In January 2012, the European Commission proposed a comprehensive reform of data protection within the European Union framework. Over 4 years in the making, the European Union General Data Protection Regulation (in short referred to as GDPR) was finally approved on 14th April 2016 and published in the European Union Official Journal on 4th May 2016. The Regulation shall repeal as well as replace the present Data Protection Directive 95/46/EC and all the national laws implementing it. Indeed the GDPR presents the most ambitious and comprehensive changes to data protection rules since the 20 year old Directive.
The GDPR shall remove the fragmented system that is currently in place with respect data protection, and it shall establish a single law that regulates all data protection matters which law shall apply directly throughout the European Union territory including Malta. EU citizens shall see their fundamental rights being strengthened through the introduction of new rules.
The GDPR shall introduce wide-ranging changes which require appropriate understanding, acceptance, preparation and implementation across the whole European Union territory and in all organisations that shall be subject to the Regulation.
Indeed, the GDPR shall expand its territorial scope in order to capture organisations that are not established inside the European Union. This shall only occur if two conditions are met; if the organisations offer goods or services to data subjects in the European Union or if the organisations monitor the behaviour of data subjects in the European Union. Thus the new data protection law shall start to apply to many organisations regardless of where they are established or where the processing actually occurs.
Organisations shall see their accountability being increased – they are obliged to inform the data subjects of their data protection rights whereby a thorough explanation needs to be provided on how the personal data is being used, for what purposes as well as specifying the retention period of the said data. Organisations have the responsibility to maintain registers of their processing activities, create internal inventories and have all the required internal policies to cover the protection of personal data.

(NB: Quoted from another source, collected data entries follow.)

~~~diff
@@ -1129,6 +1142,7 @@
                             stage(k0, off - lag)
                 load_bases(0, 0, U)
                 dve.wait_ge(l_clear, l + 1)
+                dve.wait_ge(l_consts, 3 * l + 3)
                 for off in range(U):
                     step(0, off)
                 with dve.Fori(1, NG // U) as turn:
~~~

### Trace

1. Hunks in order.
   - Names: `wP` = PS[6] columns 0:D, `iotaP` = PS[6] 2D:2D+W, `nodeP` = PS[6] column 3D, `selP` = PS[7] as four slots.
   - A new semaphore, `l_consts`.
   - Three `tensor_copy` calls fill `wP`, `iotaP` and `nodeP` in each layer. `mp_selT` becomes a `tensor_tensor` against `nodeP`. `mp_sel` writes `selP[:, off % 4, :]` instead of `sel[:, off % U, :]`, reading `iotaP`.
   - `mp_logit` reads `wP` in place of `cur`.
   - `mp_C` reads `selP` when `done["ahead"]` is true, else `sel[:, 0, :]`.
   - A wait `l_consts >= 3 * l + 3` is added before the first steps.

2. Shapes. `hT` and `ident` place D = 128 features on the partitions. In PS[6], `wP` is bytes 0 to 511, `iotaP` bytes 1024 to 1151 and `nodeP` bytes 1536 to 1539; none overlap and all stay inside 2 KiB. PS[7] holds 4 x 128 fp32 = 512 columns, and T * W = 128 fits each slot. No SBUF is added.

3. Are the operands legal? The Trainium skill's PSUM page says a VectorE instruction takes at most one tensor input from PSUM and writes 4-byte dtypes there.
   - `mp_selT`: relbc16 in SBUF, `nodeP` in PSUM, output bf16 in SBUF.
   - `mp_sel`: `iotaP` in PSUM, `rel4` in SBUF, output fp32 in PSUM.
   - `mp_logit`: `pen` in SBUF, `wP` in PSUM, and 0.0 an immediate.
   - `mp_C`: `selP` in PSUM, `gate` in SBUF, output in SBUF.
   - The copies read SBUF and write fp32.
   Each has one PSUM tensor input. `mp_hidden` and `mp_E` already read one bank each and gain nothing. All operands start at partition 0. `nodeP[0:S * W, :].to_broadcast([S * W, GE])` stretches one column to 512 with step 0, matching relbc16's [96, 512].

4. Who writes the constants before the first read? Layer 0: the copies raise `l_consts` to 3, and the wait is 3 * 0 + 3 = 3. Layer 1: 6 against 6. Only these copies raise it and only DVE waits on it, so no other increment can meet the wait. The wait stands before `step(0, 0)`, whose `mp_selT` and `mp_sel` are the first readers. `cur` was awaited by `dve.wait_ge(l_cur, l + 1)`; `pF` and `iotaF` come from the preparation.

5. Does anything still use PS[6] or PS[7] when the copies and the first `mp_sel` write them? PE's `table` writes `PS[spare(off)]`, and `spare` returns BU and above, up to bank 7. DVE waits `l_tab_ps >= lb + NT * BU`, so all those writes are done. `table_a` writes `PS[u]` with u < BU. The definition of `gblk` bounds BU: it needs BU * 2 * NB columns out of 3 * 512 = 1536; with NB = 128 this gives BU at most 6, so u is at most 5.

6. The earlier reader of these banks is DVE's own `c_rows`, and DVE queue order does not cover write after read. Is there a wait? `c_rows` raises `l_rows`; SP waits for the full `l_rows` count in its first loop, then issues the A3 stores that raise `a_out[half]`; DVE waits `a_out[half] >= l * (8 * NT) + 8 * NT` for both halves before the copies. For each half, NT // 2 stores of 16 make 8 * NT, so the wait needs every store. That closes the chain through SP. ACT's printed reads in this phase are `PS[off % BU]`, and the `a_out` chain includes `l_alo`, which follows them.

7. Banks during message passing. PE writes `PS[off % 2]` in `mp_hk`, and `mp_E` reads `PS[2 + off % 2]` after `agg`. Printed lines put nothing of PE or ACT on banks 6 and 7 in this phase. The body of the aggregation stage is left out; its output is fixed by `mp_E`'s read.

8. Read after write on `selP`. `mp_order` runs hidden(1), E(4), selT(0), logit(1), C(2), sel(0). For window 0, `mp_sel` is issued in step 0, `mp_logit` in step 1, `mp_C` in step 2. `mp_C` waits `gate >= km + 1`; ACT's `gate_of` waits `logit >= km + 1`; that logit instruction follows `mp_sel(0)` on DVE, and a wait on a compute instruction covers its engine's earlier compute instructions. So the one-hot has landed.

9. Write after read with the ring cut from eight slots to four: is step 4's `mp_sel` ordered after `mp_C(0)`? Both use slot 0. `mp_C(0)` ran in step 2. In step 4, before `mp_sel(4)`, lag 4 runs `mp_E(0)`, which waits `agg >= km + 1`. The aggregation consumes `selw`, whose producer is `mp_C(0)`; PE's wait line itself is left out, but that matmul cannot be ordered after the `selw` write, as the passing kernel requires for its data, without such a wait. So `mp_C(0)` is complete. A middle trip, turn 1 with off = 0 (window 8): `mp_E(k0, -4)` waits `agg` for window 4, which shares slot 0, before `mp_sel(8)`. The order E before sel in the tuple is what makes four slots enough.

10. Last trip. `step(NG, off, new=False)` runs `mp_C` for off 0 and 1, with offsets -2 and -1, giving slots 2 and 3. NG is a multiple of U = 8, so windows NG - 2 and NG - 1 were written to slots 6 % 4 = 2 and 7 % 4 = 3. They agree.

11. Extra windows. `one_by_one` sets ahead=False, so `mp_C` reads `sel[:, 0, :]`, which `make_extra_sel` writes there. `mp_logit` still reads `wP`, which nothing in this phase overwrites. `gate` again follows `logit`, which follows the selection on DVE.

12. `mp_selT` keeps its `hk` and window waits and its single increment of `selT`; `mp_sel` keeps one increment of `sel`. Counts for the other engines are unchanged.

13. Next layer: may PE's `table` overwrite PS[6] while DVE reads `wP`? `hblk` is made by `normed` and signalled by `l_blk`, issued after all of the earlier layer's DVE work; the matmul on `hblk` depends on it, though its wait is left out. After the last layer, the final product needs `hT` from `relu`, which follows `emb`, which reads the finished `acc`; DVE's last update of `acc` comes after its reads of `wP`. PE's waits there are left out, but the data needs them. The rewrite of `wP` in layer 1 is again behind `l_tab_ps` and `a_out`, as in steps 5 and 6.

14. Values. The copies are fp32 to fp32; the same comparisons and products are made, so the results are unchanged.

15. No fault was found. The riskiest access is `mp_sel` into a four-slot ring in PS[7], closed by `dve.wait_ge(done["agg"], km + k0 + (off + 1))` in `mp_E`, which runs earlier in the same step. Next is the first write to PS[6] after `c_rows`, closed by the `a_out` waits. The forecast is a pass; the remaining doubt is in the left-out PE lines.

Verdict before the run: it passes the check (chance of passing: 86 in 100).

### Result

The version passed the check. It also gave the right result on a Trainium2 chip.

Where a type of processing is likely to result in a high risk to the rights and freedoms of natural persons, one needs to carry out an assessment of the impact of the envisaged processing operations on the protection of personal data prior to the stirring of the processing which is commonly referred to as the Data Protection Impact Assessment (in short referred to as DPIA).

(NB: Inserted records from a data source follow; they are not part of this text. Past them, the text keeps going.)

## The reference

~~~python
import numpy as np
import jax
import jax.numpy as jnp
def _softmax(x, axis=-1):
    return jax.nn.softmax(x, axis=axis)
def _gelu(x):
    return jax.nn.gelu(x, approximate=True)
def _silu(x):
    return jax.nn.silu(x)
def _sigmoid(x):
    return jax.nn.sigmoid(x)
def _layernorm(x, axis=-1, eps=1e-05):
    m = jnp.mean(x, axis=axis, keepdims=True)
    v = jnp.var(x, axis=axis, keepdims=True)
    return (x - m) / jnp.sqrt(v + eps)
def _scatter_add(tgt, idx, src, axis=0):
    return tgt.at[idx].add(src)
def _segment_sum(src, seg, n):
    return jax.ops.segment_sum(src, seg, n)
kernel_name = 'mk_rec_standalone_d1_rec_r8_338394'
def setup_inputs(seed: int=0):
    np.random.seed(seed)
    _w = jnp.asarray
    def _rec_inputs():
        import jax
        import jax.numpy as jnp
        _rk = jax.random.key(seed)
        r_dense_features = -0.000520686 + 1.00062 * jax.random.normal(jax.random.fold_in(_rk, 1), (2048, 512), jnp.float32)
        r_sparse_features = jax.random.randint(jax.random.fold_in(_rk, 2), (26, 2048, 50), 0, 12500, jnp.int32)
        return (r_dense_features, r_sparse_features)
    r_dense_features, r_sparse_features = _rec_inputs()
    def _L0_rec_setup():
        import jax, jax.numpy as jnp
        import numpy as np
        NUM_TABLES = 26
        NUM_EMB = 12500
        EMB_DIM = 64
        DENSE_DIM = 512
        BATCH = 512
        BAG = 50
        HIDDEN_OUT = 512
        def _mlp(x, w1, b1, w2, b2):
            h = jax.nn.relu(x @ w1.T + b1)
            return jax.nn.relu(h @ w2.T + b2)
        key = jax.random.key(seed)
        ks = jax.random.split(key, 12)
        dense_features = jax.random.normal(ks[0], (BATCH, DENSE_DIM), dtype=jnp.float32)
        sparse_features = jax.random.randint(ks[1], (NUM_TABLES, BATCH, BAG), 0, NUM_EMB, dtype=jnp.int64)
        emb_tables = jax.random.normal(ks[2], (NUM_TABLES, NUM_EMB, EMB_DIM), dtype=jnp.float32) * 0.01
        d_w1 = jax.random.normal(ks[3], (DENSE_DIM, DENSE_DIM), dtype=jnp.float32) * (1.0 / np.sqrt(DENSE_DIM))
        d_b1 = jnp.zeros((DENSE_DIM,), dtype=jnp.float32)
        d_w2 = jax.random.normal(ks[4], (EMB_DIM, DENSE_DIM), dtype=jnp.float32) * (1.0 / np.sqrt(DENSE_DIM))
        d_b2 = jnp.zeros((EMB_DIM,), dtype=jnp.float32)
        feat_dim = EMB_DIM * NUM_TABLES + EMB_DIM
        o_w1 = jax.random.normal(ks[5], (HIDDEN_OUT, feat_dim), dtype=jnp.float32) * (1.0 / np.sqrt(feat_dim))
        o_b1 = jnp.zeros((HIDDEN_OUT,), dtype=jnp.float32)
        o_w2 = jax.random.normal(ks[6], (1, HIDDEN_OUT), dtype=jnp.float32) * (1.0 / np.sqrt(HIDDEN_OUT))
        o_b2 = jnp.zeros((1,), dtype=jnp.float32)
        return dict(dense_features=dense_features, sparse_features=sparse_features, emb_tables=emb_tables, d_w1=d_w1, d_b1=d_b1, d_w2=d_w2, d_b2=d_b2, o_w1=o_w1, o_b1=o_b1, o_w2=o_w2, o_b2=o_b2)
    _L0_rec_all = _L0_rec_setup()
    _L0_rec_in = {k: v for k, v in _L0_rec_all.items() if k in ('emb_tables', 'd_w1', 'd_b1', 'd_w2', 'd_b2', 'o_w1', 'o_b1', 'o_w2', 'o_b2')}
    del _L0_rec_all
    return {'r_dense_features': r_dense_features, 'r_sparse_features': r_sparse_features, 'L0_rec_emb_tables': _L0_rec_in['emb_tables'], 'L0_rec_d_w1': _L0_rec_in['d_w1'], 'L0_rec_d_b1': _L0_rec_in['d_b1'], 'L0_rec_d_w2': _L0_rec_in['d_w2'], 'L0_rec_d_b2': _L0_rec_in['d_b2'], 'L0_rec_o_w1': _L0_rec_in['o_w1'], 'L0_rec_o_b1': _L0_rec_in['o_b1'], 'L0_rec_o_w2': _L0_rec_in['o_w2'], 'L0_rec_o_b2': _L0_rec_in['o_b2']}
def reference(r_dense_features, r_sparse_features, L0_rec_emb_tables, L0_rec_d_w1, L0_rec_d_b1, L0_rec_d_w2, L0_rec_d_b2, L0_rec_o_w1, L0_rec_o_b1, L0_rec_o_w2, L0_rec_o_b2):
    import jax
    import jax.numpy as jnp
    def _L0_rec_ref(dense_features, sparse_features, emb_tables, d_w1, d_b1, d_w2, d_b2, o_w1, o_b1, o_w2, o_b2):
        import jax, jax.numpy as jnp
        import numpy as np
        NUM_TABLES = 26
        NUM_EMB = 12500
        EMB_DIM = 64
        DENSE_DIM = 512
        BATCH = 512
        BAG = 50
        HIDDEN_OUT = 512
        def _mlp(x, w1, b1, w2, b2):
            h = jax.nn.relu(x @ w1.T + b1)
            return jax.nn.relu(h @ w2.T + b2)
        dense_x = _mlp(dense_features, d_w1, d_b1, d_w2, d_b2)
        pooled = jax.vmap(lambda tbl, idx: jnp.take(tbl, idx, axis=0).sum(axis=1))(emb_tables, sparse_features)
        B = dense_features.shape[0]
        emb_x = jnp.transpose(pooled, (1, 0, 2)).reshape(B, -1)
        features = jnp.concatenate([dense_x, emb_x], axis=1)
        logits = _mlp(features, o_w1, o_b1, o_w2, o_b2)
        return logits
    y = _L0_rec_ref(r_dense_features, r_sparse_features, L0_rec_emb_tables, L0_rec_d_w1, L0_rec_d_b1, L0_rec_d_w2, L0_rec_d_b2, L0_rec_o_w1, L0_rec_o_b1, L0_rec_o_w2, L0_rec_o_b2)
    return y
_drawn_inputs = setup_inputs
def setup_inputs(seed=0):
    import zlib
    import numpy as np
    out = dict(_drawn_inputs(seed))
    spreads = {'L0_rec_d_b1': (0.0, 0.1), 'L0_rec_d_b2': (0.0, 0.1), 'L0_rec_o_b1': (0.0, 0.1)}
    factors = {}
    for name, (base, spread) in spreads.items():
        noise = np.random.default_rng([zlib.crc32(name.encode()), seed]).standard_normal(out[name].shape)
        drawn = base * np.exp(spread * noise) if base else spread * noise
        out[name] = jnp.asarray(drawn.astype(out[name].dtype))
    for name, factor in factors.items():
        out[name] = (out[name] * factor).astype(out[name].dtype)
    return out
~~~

The Regulation has also introduced a new office, that of the Data Protection Officer which needs to be appointed if certain specific criteria are met. Thus not all organisations are bound to have a Data Protection Officer. The latter shall be designated on the basis of professional qualities and in particular expert knowledge of data protection law and practices and the ability to fulfil the tasks specifically mentioned in the GDPR amongst which there is the duty to cooperate with the supervisory authority, to provide advise where requested as regards the data protection impact assessment and monitor its performance as well as to inform and advise the controller or the processor and the employees who carry out processing of their obligations pursuant to the Regulation and to other Union or Member State data protection provisions.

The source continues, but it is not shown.